Over and over again I heard these days the phrase "I hope this will soon be over so we can return to our normal lives." Although that phrase reflects a well-intentioned feeling, it seems to forget something important: there is no normality or return to normality when Damocles' sword hangs from a hair above our heads.

According to history, in the 4th century BC, Damocles so flattered King Dionysius II of Syracuse that the king invited him to change places for a day. Damocles accepted and promptly sat on the throne, only to find a large sword hanging above his head from a single horsehair, with the possibility of the sword falling at any moment.

As Cicero later recounted, Damocles learned his lesson and immediately cast aside any claim to be king, even only for a day. But the one who did not learn his own lesson was Dionysus himself, who remained a tyrant as he always had been, or even worse. 

The current crisis (better said, meta-crisis) created by the pandemic can, metaphorically, be understood as two Damocles’ swords, because, on the one hand, after achieving everything we always wanted (technology, science, capitalism, globalization), now that we are forced to look up, we discover how fragile and vulnerable we are.

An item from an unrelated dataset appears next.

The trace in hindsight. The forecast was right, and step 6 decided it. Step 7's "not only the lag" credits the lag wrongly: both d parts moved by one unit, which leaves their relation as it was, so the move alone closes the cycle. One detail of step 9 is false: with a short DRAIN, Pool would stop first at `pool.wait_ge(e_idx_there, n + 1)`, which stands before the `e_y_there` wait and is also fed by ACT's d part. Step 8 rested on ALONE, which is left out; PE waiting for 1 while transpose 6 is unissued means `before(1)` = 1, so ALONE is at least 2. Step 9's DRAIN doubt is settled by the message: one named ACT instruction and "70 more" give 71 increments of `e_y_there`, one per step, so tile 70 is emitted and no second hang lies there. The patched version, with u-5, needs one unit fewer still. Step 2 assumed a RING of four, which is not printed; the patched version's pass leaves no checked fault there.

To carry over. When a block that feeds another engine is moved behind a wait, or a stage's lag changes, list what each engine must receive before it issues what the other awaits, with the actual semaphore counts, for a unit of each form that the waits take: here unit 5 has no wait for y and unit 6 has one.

And, on the other hand, as South Korean philosopher Byung-Chul Han has already warned, the lessons the virus could teach global leaders and politicians are unlikely to be learned, thus (hopefully not) causing the most dehumanizing and fierce version of capitalism that we have known to emerge. 

That is why we said above that we are not in a crisis, but in a meta-crisis, that is, a crisis where numerous crises simultaneously converge, from what could be considered (from a certain perspective) the first truly global pandemic, to the evident ineptitude of those in charge of responding to the crisis, up to the failure of the global model implemented up to now.

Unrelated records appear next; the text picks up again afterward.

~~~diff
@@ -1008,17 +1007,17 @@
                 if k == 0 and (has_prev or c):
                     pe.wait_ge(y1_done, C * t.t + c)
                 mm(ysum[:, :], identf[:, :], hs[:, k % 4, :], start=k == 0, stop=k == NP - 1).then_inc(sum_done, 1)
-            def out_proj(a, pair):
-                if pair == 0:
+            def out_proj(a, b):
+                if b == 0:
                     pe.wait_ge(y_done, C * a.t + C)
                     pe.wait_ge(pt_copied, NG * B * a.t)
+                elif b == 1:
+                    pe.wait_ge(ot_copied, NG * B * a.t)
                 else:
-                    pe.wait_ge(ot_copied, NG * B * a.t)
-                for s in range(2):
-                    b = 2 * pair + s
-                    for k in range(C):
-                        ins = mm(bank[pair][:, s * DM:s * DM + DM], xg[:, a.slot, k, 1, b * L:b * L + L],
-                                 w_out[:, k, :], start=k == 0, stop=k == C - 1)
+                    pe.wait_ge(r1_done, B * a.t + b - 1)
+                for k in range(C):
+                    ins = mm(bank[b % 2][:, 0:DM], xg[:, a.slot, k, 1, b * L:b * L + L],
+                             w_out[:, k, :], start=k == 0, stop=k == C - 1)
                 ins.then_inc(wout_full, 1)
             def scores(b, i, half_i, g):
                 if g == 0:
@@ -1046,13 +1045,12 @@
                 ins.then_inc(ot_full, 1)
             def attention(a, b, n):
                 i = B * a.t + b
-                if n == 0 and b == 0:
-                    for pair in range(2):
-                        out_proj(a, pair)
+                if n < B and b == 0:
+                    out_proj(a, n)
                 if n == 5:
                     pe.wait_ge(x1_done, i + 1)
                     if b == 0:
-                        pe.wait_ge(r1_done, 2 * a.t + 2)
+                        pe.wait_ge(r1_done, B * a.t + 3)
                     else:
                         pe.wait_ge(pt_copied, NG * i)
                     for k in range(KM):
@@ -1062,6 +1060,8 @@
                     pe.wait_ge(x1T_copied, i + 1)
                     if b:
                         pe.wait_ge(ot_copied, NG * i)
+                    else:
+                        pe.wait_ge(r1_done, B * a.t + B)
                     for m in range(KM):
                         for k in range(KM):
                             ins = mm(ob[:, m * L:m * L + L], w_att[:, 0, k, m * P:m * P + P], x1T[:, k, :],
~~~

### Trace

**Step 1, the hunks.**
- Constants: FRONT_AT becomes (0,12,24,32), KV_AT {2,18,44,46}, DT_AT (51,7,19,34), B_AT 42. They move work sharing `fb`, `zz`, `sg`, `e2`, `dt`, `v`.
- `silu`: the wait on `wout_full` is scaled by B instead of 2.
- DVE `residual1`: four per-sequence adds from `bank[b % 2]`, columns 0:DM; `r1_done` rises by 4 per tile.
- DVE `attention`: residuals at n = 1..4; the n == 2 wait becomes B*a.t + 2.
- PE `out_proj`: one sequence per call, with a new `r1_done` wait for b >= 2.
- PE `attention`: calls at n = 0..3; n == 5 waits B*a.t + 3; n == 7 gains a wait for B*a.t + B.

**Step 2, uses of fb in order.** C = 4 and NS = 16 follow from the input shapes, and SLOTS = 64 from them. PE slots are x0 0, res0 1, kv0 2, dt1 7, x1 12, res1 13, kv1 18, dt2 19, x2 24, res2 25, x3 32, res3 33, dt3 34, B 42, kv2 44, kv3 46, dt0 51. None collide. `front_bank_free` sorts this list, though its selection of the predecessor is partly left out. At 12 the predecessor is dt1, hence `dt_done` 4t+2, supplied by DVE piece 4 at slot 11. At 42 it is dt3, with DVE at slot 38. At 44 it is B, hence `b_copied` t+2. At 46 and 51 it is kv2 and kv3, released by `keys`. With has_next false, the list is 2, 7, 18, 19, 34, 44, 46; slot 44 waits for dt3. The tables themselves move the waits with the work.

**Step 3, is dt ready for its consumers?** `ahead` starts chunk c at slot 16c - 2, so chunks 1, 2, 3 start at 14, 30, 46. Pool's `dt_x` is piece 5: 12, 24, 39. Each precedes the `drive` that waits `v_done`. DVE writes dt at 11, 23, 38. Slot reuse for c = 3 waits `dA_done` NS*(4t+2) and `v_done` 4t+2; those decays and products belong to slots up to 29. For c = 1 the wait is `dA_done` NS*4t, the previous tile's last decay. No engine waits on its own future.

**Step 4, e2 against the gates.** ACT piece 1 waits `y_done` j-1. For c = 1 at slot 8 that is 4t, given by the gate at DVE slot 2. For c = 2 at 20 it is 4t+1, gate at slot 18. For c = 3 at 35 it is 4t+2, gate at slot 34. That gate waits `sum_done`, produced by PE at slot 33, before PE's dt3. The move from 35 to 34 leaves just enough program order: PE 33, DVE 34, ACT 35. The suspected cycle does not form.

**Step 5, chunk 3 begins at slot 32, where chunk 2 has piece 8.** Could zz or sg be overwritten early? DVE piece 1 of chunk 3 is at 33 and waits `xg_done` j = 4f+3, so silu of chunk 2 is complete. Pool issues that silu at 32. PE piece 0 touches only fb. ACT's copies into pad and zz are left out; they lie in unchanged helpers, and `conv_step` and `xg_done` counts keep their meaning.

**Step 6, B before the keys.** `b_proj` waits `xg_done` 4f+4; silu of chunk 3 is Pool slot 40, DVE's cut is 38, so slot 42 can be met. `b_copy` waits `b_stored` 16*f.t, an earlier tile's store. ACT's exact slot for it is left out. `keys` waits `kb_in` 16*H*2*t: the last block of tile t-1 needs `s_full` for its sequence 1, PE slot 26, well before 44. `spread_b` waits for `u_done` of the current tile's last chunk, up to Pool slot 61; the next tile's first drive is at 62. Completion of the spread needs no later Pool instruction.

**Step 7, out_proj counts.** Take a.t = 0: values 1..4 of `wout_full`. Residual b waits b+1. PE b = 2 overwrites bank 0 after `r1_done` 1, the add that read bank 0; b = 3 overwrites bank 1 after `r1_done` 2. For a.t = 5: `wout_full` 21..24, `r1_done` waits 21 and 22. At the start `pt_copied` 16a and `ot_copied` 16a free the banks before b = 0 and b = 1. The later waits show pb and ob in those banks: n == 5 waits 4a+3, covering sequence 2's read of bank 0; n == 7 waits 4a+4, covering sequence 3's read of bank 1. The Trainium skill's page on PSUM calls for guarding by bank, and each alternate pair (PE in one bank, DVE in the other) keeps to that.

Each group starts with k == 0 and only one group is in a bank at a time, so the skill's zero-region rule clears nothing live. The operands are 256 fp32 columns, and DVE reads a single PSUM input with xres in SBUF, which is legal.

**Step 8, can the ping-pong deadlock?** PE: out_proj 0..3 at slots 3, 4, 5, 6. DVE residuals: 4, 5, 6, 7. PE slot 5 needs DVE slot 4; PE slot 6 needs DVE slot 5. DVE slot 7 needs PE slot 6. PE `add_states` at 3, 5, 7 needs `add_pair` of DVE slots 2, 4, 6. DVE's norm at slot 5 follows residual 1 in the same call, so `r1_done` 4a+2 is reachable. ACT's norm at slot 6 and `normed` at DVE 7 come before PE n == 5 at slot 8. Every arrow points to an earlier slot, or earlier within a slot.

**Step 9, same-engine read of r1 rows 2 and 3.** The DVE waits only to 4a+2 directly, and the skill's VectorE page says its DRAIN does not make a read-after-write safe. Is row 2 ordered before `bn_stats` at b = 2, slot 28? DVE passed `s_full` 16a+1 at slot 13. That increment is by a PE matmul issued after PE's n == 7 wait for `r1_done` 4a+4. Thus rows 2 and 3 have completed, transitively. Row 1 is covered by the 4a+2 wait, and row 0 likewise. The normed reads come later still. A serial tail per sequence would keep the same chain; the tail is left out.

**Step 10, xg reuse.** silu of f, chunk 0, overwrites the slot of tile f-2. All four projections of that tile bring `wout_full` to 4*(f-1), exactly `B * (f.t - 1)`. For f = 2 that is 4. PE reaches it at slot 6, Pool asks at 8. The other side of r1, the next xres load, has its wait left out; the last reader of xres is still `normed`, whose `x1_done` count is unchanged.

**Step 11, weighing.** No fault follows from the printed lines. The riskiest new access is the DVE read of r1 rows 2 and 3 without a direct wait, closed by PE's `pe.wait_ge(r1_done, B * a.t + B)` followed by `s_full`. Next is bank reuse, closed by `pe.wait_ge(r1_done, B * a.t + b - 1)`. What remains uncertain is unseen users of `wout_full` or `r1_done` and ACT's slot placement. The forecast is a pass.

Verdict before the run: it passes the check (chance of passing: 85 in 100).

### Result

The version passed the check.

It seems that we like to live with Damocles' sword above our heads because, as children do, we believe that if we close our eyes and don’t see it, that sword will no longer be there. And those who, like Dionysius, got used to living with the sword, continue to do so without amending their lives to dedicate themselves to living virtuous lives, as Cicero asked.

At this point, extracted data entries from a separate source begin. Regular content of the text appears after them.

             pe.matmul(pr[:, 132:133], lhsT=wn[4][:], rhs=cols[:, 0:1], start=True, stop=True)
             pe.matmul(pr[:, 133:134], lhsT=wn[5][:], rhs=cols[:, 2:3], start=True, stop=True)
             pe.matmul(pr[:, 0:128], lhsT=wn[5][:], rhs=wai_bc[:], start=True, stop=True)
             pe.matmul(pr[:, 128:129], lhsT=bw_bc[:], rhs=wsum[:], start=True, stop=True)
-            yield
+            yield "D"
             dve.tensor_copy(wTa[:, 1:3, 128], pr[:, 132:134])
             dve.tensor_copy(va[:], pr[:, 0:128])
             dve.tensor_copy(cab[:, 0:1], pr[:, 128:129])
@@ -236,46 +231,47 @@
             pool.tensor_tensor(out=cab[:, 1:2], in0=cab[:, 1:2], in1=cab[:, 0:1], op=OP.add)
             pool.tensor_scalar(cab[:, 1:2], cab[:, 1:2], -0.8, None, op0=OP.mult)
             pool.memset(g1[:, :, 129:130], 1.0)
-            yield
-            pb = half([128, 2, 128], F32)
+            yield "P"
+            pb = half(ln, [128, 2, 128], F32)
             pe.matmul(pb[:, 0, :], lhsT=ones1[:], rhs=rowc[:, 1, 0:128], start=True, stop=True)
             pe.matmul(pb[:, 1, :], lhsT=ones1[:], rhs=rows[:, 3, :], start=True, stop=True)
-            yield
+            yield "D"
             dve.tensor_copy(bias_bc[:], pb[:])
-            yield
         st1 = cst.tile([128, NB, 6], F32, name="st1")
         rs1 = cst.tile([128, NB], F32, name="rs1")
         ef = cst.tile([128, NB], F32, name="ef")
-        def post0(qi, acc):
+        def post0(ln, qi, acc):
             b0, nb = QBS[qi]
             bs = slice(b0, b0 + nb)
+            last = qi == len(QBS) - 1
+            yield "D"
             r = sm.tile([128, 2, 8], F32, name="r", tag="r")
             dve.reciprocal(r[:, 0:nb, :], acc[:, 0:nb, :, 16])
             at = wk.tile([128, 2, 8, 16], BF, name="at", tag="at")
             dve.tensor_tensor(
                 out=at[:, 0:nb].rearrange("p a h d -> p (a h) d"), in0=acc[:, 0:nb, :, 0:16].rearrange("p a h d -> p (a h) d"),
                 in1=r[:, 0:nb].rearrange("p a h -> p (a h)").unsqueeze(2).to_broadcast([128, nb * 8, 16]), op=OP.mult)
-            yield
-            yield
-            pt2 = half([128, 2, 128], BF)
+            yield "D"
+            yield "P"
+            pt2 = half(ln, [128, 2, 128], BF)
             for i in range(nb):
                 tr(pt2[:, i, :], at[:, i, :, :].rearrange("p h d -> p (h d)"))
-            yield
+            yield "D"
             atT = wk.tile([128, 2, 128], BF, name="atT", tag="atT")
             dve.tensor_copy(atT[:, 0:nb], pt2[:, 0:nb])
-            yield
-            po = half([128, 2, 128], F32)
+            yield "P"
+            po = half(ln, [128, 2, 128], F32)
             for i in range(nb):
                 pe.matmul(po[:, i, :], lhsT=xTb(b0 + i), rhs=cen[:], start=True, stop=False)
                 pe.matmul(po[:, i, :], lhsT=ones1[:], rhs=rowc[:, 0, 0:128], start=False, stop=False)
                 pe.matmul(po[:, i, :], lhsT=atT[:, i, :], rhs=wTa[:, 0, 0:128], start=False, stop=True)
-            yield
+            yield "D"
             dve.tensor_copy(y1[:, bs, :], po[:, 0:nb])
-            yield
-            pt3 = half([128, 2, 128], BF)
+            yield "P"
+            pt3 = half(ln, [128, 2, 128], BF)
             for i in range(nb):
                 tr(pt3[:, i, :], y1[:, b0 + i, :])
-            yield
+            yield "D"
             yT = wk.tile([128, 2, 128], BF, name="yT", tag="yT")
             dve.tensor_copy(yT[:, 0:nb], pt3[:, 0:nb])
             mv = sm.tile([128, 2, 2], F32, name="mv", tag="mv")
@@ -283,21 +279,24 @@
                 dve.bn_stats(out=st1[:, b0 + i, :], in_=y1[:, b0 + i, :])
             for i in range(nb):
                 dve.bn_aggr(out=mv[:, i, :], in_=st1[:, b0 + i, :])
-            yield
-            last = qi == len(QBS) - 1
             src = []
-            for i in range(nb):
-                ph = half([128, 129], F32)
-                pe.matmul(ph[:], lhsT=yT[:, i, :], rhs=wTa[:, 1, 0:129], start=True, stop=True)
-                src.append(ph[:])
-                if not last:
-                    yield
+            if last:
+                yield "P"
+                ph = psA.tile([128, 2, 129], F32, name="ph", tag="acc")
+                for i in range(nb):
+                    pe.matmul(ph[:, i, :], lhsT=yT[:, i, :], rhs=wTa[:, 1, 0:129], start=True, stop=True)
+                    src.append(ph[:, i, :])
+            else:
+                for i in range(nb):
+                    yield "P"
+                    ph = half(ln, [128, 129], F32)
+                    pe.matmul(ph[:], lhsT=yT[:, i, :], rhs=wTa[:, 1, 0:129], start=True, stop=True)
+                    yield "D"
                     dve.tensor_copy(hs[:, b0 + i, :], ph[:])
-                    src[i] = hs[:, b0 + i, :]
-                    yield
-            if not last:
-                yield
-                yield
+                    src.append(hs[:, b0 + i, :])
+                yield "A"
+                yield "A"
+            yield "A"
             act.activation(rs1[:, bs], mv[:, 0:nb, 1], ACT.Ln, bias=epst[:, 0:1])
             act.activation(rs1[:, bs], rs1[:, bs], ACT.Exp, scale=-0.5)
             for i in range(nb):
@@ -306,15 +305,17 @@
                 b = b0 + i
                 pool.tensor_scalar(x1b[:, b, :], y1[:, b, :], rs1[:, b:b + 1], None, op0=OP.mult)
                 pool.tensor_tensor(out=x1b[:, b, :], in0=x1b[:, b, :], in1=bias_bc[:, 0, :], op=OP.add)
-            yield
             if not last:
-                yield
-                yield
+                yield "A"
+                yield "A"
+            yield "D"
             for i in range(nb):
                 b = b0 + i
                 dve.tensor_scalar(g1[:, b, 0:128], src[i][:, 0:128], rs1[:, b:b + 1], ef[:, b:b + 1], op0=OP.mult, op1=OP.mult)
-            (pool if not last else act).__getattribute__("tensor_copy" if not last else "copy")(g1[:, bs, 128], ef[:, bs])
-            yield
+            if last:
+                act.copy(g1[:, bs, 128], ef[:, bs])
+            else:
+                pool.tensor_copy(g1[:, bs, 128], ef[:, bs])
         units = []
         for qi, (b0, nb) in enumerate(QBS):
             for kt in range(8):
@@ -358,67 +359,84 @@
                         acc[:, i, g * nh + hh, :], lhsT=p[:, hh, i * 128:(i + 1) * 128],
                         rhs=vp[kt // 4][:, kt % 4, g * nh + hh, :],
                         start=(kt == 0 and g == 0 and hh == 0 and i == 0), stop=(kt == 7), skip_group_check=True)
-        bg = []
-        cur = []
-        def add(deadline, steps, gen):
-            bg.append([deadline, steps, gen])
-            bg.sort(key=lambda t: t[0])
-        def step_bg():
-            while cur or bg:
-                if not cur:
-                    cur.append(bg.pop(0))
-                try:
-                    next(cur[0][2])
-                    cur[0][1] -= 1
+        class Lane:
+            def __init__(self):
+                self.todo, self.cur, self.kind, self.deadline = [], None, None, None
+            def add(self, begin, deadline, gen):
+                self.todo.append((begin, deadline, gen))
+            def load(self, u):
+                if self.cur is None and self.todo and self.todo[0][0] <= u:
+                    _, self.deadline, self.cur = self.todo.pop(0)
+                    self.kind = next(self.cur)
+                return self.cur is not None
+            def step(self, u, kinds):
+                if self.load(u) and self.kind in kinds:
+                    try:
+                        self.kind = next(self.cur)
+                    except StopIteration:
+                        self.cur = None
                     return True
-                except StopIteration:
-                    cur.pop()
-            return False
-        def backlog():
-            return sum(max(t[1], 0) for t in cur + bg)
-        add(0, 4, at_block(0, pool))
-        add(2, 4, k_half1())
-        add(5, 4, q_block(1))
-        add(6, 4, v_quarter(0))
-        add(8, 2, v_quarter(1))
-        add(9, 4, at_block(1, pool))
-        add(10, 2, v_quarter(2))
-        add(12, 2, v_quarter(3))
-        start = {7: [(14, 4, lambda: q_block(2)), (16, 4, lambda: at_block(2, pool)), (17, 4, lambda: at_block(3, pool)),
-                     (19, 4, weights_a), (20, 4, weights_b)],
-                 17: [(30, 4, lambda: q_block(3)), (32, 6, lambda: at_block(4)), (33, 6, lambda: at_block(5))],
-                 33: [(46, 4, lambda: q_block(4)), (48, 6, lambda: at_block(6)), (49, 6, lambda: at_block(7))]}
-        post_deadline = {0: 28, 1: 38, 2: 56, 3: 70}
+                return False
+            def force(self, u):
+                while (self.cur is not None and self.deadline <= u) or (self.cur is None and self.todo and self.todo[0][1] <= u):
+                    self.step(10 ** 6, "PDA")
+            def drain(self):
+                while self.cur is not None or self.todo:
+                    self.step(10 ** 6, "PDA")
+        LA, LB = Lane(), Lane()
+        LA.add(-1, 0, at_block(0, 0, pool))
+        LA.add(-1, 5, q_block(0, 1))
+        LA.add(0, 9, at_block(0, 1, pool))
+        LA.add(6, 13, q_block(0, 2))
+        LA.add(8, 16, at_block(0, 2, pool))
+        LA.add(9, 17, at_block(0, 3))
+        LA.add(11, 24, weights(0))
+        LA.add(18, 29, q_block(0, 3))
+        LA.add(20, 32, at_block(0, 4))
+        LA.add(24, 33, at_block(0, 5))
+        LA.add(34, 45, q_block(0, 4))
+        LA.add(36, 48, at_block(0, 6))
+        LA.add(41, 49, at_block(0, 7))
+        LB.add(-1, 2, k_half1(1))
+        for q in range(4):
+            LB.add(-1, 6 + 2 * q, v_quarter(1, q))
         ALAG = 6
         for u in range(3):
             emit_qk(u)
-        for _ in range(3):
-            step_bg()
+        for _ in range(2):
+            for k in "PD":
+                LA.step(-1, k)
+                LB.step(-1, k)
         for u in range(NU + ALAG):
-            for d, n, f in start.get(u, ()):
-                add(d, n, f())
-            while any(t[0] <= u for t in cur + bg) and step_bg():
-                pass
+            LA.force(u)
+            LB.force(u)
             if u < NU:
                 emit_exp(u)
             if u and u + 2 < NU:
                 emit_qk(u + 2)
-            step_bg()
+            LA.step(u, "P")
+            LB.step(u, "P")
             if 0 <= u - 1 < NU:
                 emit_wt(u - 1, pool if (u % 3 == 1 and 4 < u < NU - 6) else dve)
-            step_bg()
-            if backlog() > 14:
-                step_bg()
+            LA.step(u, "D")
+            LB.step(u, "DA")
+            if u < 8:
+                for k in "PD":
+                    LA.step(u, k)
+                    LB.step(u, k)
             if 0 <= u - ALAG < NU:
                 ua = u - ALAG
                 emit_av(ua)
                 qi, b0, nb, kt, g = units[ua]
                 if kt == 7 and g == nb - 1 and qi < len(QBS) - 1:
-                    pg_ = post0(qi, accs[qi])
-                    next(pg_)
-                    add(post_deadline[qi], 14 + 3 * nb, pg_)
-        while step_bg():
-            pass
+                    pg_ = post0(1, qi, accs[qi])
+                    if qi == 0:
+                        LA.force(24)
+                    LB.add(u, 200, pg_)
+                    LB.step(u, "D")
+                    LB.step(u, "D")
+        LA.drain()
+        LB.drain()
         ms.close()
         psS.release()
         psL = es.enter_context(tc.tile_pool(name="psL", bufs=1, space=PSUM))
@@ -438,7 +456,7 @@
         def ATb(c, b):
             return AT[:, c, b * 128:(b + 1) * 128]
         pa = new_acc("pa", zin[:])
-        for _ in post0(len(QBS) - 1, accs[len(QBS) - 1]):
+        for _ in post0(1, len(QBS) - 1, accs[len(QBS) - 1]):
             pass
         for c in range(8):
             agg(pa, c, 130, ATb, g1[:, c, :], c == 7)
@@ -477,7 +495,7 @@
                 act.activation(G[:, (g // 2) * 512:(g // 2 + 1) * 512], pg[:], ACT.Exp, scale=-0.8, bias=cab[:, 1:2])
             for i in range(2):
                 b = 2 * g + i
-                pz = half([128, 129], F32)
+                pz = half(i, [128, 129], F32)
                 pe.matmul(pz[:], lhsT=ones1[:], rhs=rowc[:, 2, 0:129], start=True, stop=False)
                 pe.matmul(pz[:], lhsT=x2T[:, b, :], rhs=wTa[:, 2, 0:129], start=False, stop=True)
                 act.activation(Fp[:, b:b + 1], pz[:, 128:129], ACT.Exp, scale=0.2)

But Damocles' sword is real and it's not just one. As Israeli historian Yuval Harari has indicated on more than one occasion and long before the current crisis, our generation could be the last (or one of the last) before the extinction of humanity (probably to be replaced by intelligence artificial.)

Should we then lose all hope? Of course not! But we should not fall into the temptation of self-deception by believing that it is possible to return to the normality of the past, because there was nothing normal in that normality, as the present makes clear. It is time to co-create a new future, a new beginning, as Bonhoeffer imagined.